**Work required:** Filter the entries for the word "allocated". Copy each line in which it occurs.

(Dataset entries)
———
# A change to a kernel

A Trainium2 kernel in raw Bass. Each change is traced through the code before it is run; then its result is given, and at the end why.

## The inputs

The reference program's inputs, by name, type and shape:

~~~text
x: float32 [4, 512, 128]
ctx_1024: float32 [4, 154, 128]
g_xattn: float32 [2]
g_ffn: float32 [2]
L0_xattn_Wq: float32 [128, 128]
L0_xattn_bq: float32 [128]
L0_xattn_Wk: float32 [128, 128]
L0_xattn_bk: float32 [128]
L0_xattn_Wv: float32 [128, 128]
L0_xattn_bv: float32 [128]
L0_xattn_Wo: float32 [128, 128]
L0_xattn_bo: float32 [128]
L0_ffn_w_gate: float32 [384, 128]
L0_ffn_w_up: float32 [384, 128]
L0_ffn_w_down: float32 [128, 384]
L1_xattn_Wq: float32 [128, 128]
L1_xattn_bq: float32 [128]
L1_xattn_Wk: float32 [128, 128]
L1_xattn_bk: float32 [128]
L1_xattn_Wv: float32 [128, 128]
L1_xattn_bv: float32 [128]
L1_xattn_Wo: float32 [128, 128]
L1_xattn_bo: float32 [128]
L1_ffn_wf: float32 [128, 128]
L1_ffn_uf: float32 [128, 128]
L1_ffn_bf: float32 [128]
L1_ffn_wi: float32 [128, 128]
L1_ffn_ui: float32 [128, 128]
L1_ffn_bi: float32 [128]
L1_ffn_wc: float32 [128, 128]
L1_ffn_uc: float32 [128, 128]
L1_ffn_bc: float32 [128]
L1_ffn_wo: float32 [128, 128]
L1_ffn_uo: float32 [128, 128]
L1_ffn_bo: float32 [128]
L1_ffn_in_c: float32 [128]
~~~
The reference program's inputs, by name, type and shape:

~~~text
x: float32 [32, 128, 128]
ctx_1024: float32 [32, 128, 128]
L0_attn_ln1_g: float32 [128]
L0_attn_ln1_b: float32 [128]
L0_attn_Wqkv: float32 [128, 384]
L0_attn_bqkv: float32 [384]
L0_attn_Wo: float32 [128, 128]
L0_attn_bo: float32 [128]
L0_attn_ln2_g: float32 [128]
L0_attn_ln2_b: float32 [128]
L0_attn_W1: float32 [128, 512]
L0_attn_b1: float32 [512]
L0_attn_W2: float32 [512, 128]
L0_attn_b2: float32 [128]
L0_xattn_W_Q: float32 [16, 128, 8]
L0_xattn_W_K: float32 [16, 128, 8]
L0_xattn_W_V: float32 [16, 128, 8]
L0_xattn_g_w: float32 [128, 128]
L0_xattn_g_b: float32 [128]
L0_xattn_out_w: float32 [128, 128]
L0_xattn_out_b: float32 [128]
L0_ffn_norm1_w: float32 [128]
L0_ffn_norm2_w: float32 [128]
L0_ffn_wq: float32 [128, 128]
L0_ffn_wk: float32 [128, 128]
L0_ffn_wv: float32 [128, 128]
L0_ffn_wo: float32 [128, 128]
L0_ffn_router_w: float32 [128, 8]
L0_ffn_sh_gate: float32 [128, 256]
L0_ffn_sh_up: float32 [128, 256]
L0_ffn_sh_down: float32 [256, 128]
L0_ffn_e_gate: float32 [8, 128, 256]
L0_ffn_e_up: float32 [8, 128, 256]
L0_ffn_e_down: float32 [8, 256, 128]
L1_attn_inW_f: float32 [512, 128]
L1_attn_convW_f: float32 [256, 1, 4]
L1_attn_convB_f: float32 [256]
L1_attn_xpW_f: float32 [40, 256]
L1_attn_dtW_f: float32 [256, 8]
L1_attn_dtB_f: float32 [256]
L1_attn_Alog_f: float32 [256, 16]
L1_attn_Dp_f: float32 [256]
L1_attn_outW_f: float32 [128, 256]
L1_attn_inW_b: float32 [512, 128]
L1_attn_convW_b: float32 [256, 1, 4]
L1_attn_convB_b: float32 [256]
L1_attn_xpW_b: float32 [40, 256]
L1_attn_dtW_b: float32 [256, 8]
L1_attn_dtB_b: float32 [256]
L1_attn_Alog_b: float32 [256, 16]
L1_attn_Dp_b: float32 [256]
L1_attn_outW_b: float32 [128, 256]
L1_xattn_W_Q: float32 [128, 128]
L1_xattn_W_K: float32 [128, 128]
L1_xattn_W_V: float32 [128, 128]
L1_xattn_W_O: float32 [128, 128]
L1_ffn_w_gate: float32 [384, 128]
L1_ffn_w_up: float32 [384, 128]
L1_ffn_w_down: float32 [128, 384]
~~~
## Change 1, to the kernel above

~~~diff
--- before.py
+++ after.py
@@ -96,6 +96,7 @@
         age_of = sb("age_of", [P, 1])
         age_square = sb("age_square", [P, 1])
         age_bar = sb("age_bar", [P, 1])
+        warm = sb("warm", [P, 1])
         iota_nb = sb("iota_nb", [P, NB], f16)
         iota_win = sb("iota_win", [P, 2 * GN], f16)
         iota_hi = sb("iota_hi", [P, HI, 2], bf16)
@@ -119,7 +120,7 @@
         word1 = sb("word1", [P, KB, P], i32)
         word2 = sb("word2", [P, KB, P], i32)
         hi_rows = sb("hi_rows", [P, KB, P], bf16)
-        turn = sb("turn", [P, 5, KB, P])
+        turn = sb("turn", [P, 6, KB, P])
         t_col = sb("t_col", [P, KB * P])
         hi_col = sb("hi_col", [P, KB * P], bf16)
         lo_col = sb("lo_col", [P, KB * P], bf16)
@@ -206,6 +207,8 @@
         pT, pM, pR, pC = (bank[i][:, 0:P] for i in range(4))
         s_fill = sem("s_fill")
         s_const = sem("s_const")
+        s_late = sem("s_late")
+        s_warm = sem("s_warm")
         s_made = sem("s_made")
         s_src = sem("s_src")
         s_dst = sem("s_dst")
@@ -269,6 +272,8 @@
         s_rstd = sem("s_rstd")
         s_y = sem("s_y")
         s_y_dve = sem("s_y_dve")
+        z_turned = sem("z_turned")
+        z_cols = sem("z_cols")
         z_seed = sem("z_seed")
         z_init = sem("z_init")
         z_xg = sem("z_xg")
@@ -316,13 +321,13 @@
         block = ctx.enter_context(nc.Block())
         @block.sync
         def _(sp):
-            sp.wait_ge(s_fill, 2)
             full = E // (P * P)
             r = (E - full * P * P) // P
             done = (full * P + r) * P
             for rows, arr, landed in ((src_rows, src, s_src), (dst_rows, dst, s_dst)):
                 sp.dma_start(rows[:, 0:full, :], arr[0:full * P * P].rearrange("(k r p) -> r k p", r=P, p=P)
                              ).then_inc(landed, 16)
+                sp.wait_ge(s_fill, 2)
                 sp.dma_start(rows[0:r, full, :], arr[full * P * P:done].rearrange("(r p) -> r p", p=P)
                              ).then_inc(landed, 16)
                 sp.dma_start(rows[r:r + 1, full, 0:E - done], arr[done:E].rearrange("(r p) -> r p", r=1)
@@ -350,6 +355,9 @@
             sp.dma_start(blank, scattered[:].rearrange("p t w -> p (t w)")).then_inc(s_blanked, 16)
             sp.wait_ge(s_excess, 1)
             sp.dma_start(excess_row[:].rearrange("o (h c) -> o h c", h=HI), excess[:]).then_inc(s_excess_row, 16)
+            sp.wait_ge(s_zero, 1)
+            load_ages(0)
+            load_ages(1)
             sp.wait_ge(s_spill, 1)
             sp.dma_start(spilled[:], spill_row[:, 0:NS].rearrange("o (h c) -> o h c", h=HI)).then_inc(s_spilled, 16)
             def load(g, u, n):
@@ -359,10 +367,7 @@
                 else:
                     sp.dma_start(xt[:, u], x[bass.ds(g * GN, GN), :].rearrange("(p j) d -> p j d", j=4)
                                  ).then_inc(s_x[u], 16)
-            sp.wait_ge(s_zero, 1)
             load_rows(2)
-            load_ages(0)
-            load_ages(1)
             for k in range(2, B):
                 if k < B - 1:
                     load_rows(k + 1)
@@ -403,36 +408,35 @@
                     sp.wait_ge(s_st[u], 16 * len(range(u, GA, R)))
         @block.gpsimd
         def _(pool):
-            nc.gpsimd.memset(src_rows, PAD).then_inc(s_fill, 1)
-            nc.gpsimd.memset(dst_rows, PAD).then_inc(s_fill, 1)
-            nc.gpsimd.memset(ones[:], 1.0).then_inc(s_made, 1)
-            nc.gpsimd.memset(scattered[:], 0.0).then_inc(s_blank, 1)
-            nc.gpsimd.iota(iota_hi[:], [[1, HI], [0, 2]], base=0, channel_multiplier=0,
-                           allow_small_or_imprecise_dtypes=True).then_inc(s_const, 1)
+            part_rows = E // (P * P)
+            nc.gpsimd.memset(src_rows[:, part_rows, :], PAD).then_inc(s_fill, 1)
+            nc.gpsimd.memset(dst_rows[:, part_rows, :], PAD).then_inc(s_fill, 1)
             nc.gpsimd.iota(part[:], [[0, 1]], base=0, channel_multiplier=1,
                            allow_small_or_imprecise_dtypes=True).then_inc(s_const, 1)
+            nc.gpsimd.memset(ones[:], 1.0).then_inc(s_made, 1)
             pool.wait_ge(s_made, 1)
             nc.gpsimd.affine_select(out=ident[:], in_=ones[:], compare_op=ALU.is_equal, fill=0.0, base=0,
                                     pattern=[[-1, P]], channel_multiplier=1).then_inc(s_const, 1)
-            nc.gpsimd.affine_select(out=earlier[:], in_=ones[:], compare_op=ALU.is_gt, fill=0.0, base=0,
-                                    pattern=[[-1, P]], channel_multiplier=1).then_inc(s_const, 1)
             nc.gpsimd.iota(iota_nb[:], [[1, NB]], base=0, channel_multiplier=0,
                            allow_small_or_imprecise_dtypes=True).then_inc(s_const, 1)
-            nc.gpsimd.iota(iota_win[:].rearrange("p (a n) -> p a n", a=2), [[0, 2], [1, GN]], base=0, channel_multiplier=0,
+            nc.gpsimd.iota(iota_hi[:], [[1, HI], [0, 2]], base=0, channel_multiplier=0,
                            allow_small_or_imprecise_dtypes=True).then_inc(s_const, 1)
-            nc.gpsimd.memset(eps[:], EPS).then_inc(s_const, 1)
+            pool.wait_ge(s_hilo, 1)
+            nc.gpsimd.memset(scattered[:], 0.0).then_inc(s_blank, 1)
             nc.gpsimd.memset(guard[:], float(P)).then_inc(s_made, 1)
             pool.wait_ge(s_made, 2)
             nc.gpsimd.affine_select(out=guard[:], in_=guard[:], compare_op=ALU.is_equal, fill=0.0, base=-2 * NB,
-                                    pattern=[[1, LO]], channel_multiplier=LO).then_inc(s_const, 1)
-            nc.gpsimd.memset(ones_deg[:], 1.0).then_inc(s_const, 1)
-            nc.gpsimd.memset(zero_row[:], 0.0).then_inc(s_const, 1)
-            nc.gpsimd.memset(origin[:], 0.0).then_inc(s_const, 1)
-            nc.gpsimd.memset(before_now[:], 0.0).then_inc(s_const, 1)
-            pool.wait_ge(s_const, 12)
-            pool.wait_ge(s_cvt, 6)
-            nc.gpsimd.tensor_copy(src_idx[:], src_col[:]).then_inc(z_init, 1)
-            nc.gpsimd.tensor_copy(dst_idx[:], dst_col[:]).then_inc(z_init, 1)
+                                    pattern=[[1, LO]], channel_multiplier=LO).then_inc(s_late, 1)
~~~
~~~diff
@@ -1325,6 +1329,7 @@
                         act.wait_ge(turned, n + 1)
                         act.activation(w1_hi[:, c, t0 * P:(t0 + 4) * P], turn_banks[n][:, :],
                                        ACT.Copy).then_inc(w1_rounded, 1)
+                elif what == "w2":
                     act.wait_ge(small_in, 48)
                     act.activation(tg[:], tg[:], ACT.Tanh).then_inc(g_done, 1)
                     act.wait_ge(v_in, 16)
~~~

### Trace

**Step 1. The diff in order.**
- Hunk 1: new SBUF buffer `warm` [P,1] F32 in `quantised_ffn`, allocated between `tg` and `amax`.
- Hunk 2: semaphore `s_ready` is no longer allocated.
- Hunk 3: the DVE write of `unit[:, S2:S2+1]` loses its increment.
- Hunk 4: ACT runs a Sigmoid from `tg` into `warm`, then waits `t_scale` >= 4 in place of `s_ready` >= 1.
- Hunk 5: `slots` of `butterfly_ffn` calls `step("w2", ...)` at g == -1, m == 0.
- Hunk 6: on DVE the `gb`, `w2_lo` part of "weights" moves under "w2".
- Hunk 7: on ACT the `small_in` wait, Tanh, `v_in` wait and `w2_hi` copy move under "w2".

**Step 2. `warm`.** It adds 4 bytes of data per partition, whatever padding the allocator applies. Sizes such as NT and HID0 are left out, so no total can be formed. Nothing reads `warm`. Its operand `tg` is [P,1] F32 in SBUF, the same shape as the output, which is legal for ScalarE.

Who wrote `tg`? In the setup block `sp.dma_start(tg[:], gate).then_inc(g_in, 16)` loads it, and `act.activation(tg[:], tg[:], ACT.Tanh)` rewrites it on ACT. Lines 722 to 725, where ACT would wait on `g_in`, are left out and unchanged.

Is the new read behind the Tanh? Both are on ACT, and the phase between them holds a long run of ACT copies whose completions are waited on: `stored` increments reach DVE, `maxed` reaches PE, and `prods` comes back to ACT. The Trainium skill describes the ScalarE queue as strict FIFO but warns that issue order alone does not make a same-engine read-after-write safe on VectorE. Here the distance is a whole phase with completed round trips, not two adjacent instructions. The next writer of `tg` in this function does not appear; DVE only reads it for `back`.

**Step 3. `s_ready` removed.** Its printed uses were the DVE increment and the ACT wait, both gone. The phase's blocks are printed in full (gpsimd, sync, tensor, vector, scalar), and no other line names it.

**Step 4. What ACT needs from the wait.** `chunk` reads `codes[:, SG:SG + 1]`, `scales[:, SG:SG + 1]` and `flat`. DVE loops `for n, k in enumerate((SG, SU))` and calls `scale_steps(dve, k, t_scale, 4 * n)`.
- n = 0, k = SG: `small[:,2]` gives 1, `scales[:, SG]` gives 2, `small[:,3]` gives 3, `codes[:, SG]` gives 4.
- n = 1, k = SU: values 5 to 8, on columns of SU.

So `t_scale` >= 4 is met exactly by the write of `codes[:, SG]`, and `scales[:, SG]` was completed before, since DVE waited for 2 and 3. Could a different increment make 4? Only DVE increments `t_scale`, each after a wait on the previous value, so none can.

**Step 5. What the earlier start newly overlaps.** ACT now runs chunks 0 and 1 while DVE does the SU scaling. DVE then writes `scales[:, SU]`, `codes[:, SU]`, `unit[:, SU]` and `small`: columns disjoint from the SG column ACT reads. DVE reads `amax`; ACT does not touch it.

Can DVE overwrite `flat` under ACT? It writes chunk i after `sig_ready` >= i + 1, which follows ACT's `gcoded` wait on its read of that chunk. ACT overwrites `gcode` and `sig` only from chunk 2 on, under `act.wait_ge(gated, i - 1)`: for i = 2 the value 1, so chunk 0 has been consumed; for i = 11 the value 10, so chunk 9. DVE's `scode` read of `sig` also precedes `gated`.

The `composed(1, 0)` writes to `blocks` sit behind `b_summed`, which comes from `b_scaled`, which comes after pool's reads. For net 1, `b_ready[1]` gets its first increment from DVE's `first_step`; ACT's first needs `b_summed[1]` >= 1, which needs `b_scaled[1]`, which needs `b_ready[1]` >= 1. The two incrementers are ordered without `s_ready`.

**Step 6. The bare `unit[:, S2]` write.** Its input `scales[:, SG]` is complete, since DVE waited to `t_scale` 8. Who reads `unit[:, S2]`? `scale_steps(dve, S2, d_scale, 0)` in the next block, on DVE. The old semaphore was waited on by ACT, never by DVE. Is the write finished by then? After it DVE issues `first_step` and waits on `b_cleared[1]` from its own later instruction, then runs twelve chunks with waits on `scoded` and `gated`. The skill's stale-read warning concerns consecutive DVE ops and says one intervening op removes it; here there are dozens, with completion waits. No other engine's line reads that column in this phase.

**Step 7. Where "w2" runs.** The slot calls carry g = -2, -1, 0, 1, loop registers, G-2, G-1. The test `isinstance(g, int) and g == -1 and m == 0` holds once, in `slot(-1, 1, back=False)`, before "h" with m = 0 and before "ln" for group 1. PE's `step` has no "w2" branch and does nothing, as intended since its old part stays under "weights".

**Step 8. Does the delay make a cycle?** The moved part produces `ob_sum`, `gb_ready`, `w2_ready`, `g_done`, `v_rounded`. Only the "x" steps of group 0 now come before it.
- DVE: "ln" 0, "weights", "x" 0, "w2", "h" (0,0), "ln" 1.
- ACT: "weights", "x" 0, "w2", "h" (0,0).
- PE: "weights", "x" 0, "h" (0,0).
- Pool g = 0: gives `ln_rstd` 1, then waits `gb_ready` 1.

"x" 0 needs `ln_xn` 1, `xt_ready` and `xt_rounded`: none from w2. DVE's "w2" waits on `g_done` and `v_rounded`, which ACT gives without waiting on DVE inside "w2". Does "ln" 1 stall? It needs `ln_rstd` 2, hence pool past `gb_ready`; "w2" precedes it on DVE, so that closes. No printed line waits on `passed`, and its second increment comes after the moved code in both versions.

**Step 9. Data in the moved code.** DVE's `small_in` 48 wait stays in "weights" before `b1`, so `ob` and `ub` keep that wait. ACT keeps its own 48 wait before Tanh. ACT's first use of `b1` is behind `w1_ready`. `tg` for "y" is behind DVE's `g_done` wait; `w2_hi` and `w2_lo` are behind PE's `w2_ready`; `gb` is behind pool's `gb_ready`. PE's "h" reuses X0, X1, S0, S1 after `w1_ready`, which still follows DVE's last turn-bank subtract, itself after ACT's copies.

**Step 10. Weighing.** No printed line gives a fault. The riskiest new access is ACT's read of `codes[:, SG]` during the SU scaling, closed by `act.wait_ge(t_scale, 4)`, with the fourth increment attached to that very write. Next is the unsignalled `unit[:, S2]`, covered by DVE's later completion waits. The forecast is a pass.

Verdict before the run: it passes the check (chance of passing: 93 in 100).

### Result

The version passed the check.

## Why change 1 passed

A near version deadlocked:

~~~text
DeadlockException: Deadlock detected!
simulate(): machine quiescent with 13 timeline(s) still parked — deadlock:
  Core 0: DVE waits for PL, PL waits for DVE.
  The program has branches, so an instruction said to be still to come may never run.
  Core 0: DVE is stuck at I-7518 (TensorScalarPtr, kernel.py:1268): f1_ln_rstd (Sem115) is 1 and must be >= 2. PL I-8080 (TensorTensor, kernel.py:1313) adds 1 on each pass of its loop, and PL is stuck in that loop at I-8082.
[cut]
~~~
———
**Output:**
- Hunk 1: new SBUF buffer `warm` [P,1] F32 in `quantised_ffn`, allocated between `tg` and `amax`.
- Hunk 2: semaphore `s_ready` is no longer allocated.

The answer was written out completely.